Le chamanisme et la possession n'appartiennent pas plus au passé qu'ils ne sont circonscrits à des groupes culturels exclus de la modernité. On s'aperçoit que ces cultes sont au contraire des phénomènes universels, en pleine expansion et capables de se projeter dans la modernité la plus pointue. Ils mettent en oeuvre une pensée symbolique d'une plasticité et d'une inventivité étonnantes. B. Hell montre que leur succès tient notamment à leur fonction thérapeutique, à leur capacité à répondre efficacement à la question du malheur et du désordre.
Sciences Humaines : Dans quelle mesure peut-on parler d'un renouveau du chamanisme et de la possession, d'une « modernité » de ces cultes ?

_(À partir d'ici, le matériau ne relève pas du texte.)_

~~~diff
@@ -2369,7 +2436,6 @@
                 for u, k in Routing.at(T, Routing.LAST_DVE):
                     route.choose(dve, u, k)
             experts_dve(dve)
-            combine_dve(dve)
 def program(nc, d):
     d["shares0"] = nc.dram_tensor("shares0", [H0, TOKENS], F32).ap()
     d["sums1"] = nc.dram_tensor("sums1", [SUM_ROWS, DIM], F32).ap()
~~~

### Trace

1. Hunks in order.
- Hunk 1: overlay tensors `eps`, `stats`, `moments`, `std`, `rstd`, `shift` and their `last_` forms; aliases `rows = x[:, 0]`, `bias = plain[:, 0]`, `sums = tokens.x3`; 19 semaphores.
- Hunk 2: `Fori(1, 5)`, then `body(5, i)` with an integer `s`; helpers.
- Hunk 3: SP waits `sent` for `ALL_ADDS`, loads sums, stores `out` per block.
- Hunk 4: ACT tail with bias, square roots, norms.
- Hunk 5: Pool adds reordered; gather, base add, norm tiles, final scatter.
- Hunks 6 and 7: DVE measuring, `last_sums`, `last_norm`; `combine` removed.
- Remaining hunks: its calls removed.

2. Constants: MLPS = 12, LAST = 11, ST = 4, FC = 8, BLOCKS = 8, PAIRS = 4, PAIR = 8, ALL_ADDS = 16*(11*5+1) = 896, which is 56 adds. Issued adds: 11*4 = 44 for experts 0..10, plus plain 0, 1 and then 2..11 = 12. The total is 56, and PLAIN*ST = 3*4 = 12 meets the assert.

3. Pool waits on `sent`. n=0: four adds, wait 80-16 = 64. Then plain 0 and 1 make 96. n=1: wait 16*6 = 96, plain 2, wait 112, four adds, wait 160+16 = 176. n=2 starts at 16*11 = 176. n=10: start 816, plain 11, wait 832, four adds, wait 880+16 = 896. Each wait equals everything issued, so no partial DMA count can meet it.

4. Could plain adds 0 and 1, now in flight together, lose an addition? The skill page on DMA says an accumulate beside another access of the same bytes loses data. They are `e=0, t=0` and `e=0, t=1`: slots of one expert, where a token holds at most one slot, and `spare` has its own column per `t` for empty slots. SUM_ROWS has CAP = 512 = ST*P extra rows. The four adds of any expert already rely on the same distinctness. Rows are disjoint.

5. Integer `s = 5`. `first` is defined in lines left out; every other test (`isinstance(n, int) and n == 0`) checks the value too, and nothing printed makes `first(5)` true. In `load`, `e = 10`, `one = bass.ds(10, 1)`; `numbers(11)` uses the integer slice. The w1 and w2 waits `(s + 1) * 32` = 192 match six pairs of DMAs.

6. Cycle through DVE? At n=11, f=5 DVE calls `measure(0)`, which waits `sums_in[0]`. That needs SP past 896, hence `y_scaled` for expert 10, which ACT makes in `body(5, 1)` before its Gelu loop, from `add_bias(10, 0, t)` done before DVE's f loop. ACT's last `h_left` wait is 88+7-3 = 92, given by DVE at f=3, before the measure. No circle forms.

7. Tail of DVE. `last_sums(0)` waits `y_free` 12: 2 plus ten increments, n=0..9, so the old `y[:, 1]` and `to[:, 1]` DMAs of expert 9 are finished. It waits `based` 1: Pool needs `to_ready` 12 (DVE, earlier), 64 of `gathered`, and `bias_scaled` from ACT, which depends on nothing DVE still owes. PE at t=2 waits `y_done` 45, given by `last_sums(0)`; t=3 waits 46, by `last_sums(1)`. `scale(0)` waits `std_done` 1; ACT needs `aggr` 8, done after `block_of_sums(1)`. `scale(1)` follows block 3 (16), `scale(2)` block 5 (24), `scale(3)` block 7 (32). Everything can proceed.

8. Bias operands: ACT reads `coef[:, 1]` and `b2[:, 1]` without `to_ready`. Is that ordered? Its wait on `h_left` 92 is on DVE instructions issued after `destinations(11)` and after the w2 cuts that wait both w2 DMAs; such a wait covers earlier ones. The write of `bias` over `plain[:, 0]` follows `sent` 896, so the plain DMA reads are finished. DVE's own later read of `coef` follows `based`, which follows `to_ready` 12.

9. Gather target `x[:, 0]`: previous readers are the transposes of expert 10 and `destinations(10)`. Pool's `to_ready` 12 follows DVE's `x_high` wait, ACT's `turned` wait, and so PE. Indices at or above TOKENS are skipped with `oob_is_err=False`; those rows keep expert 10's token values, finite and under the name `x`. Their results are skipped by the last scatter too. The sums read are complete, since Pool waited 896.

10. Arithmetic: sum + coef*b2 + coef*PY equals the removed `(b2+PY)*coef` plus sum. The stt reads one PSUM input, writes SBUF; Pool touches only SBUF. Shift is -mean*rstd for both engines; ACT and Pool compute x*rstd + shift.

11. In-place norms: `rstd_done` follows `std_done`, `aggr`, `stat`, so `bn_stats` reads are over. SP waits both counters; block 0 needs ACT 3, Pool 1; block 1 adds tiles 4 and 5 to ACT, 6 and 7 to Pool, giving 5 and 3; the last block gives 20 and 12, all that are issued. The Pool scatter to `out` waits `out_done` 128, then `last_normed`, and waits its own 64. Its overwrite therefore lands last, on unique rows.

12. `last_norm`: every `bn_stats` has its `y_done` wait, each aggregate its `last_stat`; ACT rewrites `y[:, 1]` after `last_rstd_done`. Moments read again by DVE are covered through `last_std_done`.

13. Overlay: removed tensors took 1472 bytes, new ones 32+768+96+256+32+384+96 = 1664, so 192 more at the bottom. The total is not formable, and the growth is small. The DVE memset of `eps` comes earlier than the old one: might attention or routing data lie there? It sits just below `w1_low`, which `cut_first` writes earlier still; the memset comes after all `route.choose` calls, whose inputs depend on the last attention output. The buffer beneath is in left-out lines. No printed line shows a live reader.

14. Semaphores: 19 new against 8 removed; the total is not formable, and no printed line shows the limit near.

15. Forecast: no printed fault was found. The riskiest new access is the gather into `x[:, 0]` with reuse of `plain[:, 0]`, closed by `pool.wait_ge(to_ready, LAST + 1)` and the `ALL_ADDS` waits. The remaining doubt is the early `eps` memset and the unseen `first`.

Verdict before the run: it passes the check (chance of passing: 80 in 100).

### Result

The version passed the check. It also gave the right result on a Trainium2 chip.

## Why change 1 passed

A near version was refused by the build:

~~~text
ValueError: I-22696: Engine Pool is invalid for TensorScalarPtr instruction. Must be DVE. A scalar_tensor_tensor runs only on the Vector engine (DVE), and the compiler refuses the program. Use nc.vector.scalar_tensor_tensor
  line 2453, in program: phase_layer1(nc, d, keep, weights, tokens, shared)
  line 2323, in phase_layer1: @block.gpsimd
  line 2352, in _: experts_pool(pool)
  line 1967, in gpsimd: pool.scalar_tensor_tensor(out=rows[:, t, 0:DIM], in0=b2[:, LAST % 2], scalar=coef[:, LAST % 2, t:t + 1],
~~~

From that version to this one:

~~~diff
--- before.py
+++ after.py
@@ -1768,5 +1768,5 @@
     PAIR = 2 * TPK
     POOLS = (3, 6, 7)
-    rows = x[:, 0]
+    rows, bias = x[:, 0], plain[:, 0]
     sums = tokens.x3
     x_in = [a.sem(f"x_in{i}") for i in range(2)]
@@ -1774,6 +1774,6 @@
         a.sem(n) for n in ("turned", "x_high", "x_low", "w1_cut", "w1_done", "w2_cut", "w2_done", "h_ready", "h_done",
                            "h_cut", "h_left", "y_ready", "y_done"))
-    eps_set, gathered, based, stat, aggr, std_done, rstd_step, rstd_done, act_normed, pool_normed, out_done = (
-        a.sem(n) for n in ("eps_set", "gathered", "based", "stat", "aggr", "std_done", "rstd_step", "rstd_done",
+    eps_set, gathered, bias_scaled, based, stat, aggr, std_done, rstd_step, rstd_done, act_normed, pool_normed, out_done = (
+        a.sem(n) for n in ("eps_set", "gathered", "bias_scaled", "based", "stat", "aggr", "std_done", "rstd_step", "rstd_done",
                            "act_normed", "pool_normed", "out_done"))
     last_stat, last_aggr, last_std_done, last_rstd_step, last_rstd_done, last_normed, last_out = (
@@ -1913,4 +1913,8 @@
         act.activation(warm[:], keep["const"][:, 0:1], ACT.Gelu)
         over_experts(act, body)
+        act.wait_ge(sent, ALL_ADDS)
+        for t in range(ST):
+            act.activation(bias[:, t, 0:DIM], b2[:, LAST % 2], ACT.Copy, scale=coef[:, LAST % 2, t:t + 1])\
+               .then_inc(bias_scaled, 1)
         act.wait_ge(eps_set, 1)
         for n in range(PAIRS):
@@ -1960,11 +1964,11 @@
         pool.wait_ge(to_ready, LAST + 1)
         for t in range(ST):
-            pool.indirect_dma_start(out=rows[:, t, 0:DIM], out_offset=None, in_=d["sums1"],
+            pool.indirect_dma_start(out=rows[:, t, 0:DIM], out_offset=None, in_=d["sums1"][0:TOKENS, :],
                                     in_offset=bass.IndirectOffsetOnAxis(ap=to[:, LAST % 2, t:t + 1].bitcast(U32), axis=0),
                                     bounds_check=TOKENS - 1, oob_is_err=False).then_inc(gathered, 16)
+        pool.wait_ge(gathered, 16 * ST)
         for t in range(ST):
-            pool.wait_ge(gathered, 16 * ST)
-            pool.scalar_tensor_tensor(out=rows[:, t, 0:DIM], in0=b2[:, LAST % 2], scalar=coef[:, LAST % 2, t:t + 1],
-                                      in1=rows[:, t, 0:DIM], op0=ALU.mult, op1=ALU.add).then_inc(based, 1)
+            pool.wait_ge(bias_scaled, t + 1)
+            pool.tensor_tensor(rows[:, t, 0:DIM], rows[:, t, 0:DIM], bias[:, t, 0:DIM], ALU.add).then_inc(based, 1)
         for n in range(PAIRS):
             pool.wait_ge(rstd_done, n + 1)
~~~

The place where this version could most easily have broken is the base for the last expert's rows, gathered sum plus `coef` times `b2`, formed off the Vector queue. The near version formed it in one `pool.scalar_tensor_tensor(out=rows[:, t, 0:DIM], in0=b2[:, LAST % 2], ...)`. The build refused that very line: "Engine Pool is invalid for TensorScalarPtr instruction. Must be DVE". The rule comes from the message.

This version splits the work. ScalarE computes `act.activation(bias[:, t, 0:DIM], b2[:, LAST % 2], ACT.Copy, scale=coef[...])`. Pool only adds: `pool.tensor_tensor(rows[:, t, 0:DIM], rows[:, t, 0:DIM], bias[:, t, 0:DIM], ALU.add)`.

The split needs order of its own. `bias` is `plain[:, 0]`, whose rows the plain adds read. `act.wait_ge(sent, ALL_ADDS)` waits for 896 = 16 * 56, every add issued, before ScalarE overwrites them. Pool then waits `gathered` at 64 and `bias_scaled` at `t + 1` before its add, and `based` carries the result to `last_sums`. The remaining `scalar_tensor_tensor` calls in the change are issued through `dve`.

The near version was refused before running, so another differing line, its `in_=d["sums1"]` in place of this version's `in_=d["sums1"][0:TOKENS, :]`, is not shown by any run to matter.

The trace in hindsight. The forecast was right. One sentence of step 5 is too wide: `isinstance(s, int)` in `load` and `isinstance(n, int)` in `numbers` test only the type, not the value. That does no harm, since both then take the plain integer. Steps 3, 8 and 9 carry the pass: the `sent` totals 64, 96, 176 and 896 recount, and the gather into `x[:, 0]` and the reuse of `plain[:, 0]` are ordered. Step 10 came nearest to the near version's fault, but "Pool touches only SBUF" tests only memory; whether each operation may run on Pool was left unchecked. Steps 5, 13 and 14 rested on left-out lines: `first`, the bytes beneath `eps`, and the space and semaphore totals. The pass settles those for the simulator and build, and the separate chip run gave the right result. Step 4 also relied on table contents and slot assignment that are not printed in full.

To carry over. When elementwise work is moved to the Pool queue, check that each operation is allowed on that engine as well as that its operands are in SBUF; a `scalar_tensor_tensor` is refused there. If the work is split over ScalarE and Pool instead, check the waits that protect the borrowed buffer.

Bertrand Hell : Depuis ces quinze dernières années, que ce soit en Amérique latine, en Afrique, au Kazakhstan, au Tadjikistan, en Corée, au Laos, etc., on s'aperçoit que ces cultes ont réellement explosé et se sont ouverts. On est confronté à ce que André Mary appelle le « bricolage syncrétique ». Des systèmes parfaitement cohérents et d'apparence « traditionnelle », mais qui sont en fait complètement bricolés, se mettent en place. Ainsi, le chamanisme d'origine amazonienne, qui a ses lettres de noblesse avec les plantes hallucinogènes comme l'ayahuasca, est transposé dans des milieux totalement différents comme les grands centres urbains de Bogota, de Lima, etc. Des chamans traditionnels venus d'Amazonie construisent des rituels urbains qui drainent des foules d'Indiens, de métis, de gens de milieu bourgeois. Les rituels sont à l'évidence un amalgame de symboles et de techniques qui paraissent hétérogènes, mais cette hétérogénéité n'existe que dans les yeux de l'ethnologue ou de l'historien. Pour les clients, et ils sont de plus en plus nombreux, c'est un système de pensée cohérent, en tout cas qui suscite l'adhésion collective. Dans cette explosion de la modernité, ce renouveau du chamanisme est donc une interrogation posée à l'ethnologue quant à l'efficacité symbolique de ces cultes. Le dénominateur commun entre la possession et le chamanisme à l'heure actuelle réside à mon avis dans la capacité à répondre concrètement, à partir d'une référence à l'action des esprits, à l'irruption du malheur, de l'aléatoire. Le chamanisme et la possession sont d'abord un discours indigène sur le désordre. Face au désordre, l'homme n'a qu'un recours, c'est la parole. Elle est étayée par un certain nombre de rites, de techniques diverses. Mais ces techniques, quelque part, sont secondaires. Ce qui donne un sens à la pratique, c'est la parole qui l'accompagne, en l'occurrence un discours sur l'infortune et une négociation avec l'invisible.
Les sociétés de chasseurs-cueilleurs, pour qui le chamanisme traditionnel était le système de référence, connaissaient une forme presque absolue de l'aléatoire : celui du gibier qui migre, des récoltes incertaines... Mais même dans les sociétés modernes protégées, on n'échappe pas à l'aléatoire : la maladie ou la catastrophe s'abattent, les destins individuels sont tragiques... La conscience du désordre semble quelque chose de commun à l'humanité. Je ne pense pas qu'on puisse dire que ce soit une catégorie ethnocentrique.